(Stored data entries)
*** Block opens ***

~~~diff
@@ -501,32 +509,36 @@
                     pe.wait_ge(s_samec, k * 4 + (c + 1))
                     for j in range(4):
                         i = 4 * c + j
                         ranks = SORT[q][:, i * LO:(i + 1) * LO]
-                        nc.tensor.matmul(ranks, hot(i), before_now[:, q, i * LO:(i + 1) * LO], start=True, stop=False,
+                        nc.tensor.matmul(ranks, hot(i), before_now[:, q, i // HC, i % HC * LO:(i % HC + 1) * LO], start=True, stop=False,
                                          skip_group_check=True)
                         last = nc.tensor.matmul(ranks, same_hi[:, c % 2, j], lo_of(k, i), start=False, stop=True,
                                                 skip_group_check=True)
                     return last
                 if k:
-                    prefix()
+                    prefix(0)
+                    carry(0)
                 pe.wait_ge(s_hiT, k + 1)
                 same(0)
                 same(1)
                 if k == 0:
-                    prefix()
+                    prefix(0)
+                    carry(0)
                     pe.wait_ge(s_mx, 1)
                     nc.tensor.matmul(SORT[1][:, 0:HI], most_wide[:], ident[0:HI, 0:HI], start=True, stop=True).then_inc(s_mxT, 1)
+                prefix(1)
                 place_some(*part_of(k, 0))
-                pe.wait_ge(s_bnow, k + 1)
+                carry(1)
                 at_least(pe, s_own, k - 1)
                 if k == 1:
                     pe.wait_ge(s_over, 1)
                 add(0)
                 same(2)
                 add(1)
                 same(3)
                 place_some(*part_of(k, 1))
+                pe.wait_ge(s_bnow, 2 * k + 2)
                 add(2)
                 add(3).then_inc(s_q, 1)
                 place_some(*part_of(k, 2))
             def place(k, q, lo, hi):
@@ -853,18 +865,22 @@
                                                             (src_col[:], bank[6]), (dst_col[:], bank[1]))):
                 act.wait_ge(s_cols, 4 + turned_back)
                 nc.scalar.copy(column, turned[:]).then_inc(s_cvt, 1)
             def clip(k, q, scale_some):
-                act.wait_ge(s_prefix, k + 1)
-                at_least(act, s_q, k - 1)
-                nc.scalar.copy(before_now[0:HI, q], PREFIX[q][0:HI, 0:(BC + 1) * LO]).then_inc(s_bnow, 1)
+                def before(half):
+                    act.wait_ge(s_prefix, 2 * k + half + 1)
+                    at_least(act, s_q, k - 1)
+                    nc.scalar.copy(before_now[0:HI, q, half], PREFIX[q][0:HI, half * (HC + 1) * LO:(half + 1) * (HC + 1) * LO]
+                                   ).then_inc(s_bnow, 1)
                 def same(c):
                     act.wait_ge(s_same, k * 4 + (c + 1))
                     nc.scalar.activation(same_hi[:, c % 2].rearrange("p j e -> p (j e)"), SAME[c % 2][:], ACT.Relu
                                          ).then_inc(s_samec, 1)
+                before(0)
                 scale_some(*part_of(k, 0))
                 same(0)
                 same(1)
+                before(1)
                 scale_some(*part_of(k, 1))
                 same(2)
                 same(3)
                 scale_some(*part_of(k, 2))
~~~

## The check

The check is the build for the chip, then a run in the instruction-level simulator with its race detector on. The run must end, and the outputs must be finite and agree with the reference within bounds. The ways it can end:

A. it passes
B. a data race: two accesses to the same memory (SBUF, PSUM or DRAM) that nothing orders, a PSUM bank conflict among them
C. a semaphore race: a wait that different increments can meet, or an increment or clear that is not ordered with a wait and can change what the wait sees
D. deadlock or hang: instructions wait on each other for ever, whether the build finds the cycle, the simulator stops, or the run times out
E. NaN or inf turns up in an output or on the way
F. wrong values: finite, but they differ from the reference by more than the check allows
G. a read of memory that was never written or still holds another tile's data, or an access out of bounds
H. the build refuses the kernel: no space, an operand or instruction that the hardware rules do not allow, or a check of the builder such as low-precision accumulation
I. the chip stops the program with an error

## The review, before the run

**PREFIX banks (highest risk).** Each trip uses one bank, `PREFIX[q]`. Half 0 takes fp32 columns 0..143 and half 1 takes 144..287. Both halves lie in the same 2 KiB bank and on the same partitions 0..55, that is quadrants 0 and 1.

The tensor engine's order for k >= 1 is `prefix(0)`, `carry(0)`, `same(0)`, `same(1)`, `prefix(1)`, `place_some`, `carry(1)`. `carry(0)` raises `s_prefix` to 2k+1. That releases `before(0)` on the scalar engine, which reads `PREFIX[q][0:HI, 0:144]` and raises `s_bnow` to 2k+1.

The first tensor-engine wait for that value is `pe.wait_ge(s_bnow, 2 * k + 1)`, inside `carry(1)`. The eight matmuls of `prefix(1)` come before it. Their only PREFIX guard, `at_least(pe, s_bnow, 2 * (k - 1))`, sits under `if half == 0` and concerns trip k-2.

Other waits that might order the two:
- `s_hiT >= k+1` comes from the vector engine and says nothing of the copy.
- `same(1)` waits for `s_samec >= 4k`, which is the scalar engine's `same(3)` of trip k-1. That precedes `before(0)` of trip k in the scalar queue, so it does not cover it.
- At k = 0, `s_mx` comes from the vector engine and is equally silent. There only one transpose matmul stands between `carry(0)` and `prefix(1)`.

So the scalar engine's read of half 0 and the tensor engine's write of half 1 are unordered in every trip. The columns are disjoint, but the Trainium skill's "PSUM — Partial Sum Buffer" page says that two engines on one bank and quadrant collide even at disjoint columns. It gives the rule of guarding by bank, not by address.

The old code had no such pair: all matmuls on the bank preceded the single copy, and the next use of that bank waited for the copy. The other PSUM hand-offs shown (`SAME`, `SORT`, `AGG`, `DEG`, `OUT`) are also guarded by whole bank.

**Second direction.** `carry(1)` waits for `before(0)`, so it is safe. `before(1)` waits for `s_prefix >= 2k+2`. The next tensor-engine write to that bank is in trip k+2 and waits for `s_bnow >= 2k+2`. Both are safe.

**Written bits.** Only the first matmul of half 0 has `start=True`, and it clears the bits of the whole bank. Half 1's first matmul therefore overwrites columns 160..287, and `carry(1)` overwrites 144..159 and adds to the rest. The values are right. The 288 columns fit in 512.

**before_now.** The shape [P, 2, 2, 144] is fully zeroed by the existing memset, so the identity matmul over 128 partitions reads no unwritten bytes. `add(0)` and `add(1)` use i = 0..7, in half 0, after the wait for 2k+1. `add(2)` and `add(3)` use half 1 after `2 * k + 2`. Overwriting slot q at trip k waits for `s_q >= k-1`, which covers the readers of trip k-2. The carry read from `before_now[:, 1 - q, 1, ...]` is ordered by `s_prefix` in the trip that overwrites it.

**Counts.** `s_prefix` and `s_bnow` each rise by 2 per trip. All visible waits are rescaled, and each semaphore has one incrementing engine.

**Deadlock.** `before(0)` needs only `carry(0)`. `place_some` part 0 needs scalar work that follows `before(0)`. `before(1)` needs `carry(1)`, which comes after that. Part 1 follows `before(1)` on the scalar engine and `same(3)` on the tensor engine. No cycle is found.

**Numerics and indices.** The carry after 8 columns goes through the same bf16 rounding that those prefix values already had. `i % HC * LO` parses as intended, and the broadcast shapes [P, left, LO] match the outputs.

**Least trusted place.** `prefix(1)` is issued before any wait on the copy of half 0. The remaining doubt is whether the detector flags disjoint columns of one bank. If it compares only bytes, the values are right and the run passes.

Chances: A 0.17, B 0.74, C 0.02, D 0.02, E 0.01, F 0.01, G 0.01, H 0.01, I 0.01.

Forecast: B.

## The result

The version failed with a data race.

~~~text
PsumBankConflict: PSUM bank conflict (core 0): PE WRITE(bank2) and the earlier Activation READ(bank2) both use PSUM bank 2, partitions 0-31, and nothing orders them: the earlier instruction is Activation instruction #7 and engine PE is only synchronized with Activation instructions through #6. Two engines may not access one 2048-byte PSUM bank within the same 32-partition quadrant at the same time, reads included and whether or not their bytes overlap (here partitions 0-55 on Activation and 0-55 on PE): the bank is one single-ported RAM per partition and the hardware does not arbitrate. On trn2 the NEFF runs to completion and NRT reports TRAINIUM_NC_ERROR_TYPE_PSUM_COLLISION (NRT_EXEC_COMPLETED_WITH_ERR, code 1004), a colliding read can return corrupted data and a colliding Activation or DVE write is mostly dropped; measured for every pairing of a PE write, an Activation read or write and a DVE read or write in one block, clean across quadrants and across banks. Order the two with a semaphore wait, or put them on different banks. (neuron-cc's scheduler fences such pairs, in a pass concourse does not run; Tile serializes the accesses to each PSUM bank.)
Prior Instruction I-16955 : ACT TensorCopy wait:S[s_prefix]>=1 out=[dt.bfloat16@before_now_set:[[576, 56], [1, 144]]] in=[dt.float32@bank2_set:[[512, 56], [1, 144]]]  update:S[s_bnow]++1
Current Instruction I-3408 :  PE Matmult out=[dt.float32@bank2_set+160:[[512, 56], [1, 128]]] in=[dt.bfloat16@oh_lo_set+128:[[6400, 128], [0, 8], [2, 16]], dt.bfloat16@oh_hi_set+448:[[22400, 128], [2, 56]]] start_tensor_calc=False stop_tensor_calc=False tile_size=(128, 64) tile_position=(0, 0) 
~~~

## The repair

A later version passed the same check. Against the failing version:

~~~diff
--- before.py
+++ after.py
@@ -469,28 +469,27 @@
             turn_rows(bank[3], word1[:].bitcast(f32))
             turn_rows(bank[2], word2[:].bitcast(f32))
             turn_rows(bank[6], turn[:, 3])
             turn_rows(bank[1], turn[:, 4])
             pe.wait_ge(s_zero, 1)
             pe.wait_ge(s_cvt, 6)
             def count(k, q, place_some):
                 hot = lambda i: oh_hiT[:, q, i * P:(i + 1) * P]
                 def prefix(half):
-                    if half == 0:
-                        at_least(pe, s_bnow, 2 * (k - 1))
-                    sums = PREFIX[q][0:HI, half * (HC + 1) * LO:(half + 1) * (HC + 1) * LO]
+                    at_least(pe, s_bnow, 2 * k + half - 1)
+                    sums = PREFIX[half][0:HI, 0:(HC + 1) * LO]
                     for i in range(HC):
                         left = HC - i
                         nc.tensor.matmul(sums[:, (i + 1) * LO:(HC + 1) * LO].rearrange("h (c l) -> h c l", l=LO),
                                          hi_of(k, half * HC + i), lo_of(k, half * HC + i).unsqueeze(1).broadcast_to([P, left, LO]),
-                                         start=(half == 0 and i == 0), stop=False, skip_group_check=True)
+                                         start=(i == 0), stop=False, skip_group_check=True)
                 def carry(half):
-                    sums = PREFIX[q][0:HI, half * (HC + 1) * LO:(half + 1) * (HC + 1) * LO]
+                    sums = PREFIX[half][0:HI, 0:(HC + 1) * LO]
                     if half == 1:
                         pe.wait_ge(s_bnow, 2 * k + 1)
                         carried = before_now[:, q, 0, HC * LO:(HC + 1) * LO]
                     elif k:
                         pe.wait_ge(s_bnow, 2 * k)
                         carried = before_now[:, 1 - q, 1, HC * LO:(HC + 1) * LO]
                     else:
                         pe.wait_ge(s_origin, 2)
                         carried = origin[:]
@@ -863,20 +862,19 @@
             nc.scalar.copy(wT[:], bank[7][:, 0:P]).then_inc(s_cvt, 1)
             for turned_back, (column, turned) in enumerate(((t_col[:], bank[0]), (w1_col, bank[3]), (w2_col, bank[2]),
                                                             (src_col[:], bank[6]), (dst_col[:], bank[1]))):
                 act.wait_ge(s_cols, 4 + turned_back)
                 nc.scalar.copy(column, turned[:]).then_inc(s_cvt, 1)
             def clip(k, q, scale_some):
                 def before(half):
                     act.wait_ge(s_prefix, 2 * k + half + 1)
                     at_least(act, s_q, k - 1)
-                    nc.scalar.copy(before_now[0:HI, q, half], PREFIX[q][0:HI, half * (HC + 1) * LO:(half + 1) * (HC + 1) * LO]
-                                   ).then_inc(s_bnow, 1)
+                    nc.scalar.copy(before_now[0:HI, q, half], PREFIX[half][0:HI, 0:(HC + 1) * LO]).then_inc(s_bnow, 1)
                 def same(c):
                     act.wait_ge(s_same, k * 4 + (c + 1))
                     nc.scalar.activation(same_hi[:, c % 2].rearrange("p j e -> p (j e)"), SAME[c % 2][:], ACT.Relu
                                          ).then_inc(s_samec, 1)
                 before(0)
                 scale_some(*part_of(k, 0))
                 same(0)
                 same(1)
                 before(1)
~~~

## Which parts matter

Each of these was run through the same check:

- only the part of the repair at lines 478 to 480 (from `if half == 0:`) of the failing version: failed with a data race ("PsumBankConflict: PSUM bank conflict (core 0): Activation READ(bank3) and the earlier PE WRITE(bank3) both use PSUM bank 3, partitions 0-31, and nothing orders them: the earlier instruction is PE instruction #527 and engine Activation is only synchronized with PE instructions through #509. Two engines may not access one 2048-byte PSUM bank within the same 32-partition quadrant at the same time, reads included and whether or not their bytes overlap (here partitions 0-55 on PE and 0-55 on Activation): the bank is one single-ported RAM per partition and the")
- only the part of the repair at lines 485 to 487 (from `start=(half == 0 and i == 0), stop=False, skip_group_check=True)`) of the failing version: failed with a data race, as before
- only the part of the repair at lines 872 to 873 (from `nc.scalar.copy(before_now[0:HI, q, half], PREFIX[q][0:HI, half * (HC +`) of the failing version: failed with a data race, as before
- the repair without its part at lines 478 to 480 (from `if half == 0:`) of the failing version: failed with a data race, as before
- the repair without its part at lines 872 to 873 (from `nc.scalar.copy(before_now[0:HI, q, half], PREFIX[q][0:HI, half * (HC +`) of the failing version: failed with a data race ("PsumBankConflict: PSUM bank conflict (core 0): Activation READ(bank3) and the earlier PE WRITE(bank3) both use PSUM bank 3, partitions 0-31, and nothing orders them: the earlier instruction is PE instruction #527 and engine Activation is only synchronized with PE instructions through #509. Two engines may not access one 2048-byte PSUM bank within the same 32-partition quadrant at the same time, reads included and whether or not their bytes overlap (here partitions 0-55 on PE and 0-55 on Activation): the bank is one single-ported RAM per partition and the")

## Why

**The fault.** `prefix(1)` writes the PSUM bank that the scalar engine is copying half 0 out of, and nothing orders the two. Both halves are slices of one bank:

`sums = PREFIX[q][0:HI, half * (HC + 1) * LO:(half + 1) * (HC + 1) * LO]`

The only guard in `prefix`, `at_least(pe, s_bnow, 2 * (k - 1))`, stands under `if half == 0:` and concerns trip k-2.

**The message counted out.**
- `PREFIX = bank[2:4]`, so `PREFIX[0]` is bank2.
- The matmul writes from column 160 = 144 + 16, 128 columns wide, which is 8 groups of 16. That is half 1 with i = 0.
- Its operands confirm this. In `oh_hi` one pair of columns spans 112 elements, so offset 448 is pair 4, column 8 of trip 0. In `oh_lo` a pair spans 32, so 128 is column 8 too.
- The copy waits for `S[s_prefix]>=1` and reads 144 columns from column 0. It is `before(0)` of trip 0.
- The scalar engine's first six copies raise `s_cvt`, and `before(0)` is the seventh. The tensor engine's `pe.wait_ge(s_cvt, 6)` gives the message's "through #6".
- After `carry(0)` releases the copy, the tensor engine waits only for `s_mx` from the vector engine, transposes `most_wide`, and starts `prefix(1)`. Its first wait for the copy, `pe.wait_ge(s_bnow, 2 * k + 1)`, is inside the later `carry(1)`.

*** Block closes ***

- _Exercise brief_: Go through the records and copy each line with "does" in it.

- _Result below_:
- `same(1)` waits for `s_samec >= 4k`, which is the scalar engine's `same(3)` of trip k-1. That precedes `before(0)` of trip k in the scalar queue, so it does not cover it.
PsumBankConflict: PSUM bank conflict (core 0): PE WRITE(bank2) and the earlier Activation READ(bank2) both use PSUM bank 2, partitions 0-31, and nothing orders them: the earlier instruction is Activation instruction #7 and engine PE is only synchronized with Activation instructions through #6. Two engines may not access one 2048-byte PSUM bank within the same 32-partition quadrant at the same time, reads included and whether or not their bytes overlap (here partitions 0-55 on Activation and 0-55 on PE): the bank is one single-ported RAM per partition and the hardware does not arbitrate. On trn2 the NEFF runs to completion and NRT reports TRAINIUM_NC_ERROR_TYPE_PSUM_COLLISION (NRT_EXEC_COMPLETED_WITH_ERR, code 1004), a colliding read can return corrupted data and a colliding Activation or DVE write is mostly dropped; measured for every pairing of a PE write, an Activation read or write and a DVE read or write in one block, clean across quadrants and across banks. Order the two with a semaphore wait, or put them on different banks. (neuron-cc's scheduler fences such pairs, in a pass concourse does not run; Tile serializes the accesses to each PSUM bank.)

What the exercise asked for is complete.